(Stored data entries)
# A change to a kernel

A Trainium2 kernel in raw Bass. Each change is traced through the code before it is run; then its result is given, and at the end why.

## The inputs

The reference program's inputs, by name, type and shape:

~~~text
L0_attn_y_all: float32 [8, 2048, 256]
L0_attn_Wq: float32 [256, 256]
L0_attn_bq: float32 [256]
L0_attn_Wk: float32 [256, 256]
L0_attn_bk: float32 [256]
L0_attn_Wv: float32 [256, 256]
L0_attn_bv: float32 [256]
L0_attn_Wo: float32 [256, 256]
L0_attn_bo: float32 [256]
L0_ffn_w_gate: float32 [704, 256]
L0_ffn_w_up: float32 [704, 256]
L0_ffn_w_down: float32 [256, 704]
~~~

> Exercise instructions
Set down the data once more, exactly as shown above.

> Answer area
# A change to a kernel

A Trainium2 kernel in raw Bass. Each change is traced through the code before it is run; then its result is given, and at the end why.

## The inputs

The reference program's inputs, by name, type and shape:

~~~text
L0_attn_y_all: float32 [8, 2048, 256]
L0_attn_Wq: float32 [256, 256]
L0_attn_bq: float32 [256]
L0_attn_Wk: float32 [256, 256]
L0_attn_bk: float32 [256]
L0_attn_Wv: float32 [256, 256]
L0_attn_bv: float32 [256]
L0_attn_Wo: float32 [256, 256]
L0_attn_bo: float32 [256]
L0_ffn_w_gate: float32 [704, 256]
L0_ffn_w_up: float32 [704, 256]
L0_ffn_w_down: float32 [256, 704]
~~~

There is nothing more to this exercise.